Dışişleri Bakanı Kudret Özersay dün yaptığı Ankara ziyaretinde mevkidaşı Mevlüt Çavuşoğlu ile iki saat süren çok önemli bir toplantı yaptı. Çıkışta yapılan ortak açıklamalardan anlıyoruz ki Türkiye ile KKTC yakın bir gelecekte Doğu Akdeniz’de ortak sondaj faaliyetlerine başlayacaklar.
Fakat bu son seçenek. Rumlar aklını başına alırsa hala bu zenginliği ortak olarak paylaşmanın yolu da açık.
Nitekim Türkiye Cumhurbaşkanı Erdoğan da iki dışişleri bakanının görüşmesi sürerken, Beştepe’deki başka bir toplantıdan Rumları son kez uyardı.
'Kıbrıs açıklarında Türkiye'ye rağmen yürütülmeye çalışılan sondaj faaliyetleri konusundaki net tavrımız umarım birilerine ders olmuştur. Özellikle münhasır ekonomik bölgelerde uluslararası hukuk neye amirse herkes bunu görecek ve buna katlanacak” diyen Erdoğan’ın sözleri, eminim bugün Rum basınında geniş yankı bulacak.
Doğu Akdeniz'deki sondaj faaliyetleriyle ilgili Kıbrıs Türk ve Rum tarafının ortak adım atmasını öneren Erdoğan, “Yatırım yapılacaksa bu yatırımı beraber yapacağız. Oradan çıkartılan ürünün miktarı nedir ne değildir, bu da beraber paylaşılacak” dedi.
Rum tarafının çocuk kandırır gibi “Biz çıkaralım ne gerekiyorsa Kuzey Kıbrıs’a vereceğiz” yaklaşımının geçerli olması elbette kabul edilemezdi.
Erdoğan da bu konuda, “Ne bilelim, her numarayı çekersiniz. Onun için oluşturulacak heyet, oradaki bütün sondajları birlikte yapacaklar, oradan ne çıkıyorsa Güney Kıbrıs ve Kuzey Kıbrıs, nüfusuna göre hakkını alacak. Buradan en ufak bir taviz veremeyiz' diyerek, Türkiye’nin kararlılığını dosta düşmana ilan etti.
Sanıyorum içimizdeki bazı aklı evveller dışında bu kadar haklı bir mantığa karşı çıkan kimse olamaz.
Bu yaklaşımın müzakere masasına olumsuz etkisi olacağını söyleyenlere de şunu söylemek lazım.
Rumların gerçek niyeti müzakere olsa iş zaten buralara gelmezdi.

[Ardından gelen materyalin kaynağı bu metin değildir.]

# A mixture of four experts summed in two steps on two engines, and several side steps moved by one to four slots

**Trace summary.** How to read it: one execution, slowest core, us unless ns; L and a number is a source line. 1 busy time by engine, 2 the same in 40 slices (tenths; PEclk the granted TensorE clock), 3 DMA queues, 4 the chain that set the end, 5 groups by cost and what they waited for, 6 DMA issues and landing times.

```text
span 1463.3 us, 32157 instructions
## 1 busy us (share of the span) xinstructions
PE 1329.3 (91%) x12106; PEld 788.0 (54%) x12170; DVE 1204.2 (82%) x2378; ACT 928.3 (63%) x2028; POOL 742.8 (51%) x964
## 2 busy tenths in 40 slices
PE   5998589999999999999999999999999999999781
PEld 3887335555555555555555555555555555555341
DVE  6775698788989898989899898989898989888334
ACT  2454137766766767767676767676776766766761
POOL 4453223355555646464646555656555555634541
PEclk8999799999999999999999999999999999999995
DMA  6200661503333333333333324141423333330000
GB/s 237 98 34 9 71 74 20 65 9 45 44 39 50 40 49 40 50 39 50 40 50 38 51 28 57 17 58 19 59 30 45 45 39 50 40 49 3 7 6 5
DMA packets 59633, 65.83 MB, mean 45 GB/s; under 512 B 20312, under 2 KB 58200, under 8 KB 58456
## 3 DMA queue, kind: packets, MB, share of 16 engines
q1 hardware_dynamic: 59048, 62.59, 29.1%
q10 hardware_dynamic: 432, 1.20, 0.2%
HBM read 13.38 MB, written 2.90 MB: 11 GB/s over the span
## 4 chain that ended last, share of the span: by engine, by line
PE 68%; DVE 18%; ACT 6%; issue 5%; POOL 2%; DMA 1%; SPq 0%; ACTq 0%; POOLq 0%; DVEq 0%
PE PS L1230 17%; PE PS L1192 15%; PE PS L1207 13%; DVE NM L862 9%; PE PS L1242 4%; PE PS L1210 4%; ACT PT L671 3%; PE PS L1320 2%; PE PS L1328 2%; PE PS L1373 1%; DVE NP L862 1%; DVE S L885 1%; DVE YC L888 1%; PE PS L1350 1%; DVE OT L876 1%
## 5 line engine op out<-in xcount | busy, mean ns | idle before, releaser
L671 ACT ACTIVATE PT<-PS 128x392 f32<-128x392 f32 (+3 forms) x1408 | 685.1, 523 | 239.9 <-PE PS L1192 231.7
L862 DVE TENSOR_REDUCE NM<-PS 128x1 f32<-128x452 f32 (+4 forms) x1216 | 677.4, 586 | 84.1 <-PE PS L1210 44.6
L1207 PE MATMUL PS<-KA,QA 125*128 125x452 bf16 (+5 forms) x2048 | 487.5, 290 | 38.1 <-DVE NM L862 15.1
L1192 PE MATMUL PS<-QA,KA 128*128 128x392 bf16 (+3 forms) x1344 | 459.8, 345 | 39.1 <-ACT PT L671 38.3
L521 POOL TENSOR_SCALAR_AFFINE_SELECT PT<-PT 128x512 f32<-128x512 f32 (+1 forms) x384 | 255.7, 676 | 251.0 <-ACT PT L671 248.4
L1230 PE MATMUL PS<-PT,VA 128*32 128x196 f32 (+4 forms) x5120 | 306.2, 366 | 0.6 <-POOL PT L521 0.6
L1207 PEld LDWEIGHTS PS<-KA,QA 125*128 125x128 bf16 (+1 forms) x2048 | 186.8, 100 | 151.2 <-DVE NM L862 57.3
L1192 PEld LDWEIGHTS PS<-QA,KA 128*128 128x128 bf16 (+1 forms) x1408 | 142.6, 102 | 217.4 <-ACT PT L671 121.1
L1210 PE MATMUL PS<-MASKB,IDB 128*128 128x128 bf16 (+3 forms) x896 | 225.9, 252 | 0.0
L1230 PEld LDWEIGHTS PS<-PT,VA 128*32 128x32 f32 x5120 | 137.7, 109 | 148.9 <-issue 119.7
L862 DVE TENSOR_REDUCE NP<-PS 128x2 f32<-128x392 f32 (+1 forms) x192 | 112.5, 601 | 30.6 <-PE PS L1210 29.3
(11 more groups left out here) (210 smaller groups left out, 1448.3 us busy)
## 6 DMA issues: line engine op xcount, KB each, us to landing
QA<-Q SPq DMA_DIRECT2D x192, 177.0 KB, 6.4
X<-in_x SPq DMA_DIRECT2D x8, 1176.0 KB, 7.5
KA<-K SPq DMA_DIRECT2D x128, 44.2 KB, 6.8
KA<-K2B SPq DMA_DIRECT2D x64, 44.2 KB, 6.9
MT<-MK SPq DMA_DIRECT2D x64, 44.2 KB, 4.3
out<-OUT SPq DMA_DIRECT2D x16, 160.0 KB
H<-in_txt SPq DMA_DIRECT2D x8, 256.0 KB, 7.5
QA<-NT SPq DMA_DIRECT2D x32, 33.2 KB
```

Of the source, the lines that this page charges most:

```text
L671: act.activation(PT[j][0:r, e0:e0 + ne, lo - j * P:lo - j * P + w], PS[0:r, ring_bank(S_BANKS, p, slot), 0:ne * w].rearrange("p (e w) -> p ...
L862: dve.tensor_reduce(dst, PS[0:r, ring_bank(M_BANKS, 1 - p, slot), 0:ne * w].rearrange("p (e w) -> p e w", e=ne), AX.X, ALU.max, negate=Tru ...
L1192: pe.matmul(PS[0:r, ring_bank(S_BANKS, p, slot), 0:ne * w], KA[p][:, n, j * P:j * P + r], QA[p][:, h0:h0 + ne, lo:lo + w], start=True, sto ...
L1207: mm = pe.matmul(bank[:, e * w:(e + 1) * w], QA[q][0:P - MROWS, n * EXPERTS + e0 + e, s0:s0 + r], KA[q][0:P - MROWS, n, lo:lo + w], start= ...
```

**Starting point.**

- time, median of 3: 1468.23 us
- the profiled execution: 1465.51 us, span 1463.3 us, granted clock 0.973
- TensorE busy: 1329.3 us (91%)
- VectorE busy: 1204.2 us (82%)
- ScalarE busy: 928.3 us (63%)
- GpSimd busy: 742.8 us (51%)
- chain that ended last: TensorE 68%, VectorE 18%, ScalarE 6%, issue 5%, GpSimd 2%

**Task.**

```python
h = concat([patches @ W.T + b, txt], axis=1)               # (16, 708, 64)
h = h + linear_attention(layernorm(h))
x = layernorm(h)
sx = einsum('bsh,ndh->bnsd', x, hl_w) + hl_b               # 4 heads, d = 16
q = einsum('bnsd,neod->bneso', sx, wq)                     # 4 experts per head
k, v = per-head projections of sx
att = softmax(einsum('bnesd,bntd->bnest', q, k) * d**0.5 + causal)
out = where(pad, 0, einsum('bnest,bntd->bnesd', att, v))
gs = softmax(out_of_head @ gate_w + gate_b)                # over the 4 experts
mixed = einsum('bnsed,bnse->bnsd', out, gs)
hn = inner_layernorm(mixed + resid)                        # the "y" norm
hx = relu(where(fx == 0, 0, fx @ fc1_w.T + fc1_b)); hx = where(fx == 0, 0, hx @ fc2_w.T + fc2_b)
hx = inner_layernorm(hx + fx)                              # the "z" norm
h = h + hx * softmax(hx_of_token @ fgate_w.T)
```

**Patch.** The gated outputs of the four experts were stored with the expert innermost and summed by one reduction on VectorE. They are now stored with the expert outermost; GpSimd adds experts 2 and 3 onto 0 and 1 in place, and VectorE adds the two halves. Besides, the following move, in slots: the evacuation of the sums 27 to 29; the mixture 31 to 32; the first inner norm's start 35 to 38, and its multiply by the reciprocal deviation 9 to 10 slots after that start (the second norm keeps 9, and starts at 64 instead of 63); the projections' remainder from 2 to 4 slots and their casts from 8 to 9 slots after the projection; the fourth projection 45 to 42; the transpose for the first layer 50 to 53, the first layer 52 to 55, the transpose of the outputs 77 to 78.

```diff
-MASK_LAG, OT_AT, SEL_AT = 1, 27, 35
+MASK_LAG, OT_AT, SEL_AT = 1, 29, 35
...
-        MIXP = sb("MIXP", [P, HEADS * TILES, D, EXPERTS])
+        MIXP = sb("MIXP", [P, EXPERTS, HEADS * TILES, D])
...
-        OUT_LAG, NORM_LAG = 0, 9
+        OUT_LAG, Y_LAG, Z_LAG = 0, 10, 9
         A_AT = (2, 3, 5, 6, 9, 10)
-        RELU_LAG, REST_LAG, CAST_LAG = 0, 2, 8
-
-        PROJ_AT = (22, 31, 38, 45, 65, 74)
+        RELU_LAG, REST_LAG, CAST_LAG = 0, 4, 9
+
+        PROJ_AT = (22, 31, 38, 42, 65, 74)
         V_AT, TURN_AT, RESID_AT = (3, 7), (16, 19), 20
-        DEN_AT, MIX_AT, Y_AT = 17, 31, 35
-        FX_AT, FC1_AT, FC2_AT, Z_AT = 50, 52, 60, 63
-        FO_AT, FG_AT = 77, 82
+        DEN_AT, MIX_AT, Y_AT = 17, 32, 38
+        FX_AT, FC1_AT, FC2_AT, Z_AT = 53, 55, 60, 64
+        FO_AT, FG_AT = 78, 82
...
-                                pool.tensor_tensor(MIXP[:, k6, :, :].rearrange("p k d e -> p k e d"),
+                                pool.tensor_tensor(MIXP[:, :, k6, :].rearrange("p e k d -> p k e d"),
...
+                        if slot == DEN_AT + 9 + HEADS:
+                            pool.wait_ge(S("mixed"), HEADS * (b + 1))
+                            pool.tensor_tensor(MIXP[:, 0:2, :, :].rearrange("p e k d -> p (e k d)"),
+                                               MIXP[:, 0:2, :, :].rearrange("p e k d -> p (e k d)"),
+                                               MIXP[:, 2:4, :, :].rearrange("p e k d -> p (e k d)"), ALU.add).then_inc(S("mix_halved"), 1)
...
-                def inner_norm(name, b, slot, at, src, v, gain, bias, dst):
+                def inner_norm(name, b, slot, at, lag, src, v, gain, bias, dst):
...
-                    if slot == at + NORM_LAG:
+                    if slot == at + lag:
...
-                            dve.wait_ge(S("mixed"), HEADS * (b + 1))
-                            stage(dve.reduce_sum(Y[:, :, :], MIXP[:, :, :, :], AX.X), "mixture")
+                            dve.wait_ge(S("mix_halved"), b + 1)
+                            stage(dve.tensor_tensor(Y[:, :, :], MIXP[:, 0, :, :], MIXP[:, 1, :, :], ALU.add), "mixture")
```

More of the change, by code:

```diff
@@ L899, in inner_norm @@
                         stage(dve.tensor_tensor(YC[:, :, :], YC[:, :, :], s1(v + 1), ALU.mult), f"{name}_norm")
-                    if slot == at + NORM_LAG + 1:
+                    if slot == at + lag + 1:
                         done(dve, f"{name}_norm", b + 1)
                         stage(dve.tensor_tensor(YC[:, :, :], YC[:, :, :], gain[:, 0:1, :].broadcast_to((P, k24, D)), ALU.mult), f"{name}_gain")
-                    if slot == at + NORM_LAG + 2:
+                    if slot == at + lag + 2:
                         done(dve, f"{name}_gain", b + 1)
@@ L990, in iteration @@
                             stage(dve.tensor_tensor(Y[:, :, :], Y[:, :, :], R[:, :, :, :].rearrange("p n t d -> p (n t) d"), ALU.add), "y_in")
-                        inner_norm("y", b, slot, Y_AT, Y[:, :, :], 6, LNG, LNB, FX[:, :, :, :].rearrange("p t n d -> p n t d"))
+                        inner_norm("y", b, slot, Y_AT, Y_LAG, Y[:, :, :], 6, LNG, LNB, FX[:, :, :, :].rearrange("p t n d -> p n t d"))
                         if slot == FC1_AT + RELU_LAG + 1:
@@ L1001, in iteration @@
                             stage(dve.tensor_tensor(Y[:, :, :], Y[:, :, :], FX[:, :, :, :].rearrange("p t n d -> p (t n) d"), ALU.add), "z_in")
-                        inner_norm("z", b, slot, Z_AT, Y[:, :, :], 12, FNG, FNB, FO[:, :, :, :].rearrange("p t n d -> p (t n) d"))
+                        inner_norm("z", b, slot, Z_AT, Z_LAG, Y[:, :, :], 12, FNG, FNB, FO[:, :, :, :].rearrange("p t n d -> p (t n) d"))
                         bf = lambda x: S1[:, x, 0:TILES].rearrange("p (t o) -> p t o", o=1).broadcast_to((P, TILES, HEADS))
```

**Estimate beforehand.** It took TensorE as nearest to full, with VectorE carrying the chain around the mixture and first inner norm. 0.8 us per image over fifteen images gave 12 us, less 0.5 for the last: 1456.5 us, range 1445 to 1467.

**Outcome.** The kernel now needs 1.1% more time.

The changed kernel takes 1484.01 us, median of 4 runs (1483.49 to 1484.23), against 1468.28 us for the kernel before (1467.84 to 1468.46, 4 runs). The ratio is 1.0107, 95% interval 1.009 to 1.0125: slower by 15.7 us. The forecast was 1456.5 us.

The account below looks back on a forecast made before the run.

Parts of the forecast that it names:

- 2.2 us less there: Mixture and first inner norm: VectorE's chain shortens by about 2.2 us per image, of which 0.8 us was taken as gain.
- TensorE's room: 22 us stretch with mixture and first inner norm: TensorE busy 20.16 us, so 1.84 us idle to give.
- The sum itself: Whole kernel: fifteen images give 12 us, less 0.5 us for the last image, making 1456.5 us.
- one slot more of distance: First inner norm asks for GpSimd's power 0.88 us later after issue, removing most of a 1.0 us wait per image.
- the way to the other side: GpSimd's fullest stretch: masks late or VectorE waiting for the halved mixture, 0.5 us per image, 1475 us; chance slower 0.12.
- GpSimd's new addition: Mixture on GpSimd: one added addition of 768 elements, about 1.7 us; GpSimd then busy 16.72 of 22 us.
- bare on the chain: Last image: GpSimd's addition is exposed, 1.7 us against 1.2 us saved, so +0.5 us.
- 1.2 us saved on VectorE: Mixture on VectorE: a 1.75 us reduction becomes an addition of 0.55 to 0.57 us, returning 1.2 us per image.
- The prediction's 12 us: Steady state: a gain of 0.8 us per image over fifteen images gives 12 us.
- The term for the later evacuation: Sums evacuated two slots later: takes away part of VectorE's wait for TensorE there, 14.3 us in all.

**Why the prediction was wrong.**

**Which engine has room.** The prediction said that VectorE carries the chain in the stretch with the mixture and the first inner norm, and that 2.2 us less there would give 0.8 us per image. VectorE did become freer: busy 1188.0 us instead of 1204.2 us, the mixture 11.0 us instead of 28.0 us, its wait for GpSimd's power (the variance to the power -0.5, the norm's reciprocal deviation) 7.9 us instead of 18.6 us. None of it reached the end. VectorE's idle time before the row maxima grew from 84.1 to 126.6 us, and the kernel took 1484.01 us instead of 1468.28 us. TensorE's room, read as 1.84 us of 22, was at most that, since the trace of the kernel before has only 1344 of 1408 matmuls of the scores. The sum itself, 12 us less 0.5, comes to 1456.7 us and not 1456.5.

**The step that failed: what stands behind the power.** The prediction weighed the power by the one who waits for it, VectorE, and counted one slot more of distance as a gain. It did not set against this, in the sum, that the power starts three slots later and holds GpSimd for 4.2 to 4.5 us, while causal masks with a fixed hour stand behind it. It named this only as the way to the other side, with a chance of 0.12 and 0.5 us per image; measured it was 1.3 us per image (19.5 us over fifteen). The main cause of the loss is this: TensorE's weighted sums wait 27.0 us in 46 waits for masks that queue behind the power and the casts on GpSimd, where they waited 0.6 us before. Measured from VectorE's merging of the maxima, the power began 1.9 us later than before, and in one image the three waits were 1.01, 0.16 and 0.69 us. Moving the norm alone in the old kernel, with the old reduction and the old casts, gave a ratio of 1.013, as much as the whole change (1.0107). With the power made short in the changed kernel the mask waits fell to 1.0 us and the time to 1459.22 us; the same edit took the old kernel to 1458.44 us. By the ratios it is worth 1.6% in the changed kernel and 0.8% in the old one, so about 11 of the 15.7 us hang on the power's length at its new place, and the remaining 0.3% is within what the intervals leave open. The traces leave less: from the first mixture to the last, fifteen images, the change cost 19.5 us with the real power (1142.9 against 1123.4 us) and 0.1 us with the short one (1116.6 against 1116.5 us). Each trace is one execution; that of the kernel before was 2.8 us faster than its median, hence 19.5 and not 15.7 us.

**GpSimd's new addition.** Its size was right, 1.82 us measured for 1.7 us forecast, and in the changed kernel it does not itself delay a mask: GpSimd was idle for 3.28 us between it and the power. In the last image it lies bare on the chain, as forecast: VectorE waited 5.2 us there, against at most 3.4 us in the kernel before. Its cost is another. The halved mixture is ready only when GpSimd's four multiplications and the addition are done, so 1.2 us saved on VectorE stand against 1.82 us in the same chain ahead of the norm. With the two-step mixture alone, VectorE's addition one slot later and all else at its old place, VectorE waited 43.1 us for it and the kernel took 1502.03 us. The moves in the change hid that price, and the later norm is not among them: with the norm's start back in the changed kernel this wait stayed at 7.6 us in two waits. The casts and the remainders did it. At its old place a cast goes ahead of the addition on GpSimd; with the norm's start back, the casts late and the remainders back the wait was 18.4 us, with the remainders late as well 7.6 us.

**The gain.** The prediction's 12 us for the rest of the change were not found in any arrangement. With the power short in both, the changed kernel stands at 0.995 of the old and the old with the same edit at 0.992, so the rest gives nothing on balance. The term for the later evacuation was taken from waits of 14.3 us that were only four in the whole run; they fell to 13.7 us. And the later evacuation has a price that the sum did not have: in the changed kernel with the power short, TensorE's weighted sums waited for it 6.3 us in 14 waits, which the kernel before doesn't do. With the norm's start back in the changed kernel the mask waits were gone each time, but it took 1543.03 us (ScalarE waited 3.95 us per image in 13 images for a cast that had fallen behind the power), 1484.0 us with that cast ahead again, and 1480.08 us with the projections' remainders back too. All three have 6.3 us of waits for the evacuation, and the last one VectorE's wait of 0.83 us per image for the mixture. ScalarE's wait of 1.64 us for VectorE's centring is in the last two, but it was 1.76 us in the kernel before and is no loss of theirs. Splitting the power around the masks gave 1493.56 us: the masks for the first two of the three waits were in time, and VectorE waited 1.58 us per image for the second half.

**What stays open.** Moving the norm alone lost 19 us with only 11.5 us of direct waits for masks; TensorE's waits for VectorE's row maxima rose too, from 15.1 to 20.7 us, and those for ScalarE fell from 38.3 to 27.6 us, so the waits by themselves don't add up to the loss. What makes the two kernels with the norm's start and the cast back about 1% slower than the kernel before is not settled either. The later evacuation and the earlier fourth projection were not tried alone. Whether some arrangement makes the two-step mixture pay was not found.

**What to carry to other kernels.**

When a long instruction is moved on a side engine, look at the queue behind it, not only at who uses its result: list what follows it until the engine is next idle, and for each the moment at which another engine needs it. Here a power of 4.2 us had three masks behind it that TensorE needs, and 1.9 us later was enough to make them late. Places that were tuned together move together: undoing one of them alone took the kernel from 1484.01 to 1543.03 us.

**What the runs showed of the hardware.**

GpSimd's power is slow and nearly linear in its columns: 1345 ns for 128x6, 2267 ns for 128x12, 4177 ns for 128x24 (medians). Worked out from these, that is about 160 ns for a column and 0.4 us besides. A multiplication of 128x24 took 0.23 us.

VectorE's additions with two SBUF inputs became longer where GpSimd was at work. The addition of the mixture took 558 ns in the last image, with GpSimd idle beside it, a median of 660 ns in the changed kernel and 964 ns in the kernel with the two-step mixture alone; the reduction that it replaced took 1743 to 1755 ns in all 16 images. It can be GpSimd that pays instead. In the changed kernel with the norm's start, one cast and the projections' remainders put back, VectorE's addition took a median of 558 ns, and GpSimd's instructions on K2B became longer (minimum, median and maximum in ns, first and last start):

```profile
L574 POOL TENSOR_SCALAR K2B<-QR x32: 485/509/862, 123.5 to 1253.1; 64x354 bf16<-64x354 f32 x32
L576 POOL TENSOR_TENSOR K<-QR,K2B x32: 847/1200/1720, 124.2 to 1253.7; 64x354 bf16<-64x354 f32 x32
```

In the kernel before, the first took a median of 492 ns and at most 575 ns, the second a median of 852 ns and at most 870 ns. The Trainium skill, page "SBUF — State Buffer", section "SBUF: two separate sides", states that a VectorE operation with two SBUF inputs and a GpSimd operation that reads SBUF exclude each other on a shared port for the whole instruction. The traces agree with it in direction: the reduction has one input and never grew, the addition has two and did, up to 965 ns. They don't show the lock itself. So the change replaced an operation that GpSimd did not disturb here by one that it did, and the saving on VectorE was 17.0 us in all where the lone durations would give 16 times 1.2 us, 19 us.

Türkiye’nin Afrin’de ABD ile karşı karşıya gelmesini bekleyip, Ortadoğu’da bir hezimet almasını uman Rum yönetimi, Mehmetçiğin zaferi ile neye uğradığını şaşırdı.
Şimdi siz bakmayın ABD’nin “Münbiç’ten çekilmiyoruz” açıklamalarına…
“Afrin’e de giremezsiniz” diyorlardı…
Mehmetçik çetin bir mücadelenin ardından Afrin’e girip teröristlerden temizledi.
Türkiye’nin “Şimdi Fırat’ın doğusuna yürüyeceğiz. Sırada Münbiç var” açıklamaları, belli ki Washington’u kaygılandırdı.
O yüzden birkaç gündür “Kaygılıyız” açıklamaları yapılıyor.
Ama o kaygının sanıldığı gibi insan hayatı için değil, teröristlerin can güvenliği için olduğunu anlamayacak kadar saf değiliz.
Türkiye ABD’nin blöfünü görecek, sınırını bu terör yuvalarından temizleyecektir.
Türkiye’nin Ortadoğu’daki askeri başarısı, Güney’de de hayal kırıklığı yarattı. Ortadoğu’da ABD’ye güvenenler ağızlarının payını aldı.
Rumlar da bu gerçeği görüyor. Zaten anlaşma niyeti olmamasına rağmen bir an önce müzakere masasını kurma girişimleri de bundan kaynaklanıyor.
Sondaj faaliyetlerine güvenli bir şekilde devam etmek istiyorlar. Tıpkı ENI’nin kaçtığı gibi anlaşma yaptıkları diğer şirketlerin de kaçmasından korkuyorlar.
Türkiye emin adımlarla 2023’e yürüyor. Beraberinde elbette KKTC’yi de götürüyor…
Erdoğan’ın da dediği gibi…
“Çatlasanız da patlasanız da Türkiye’yi durduramayacaksınız…”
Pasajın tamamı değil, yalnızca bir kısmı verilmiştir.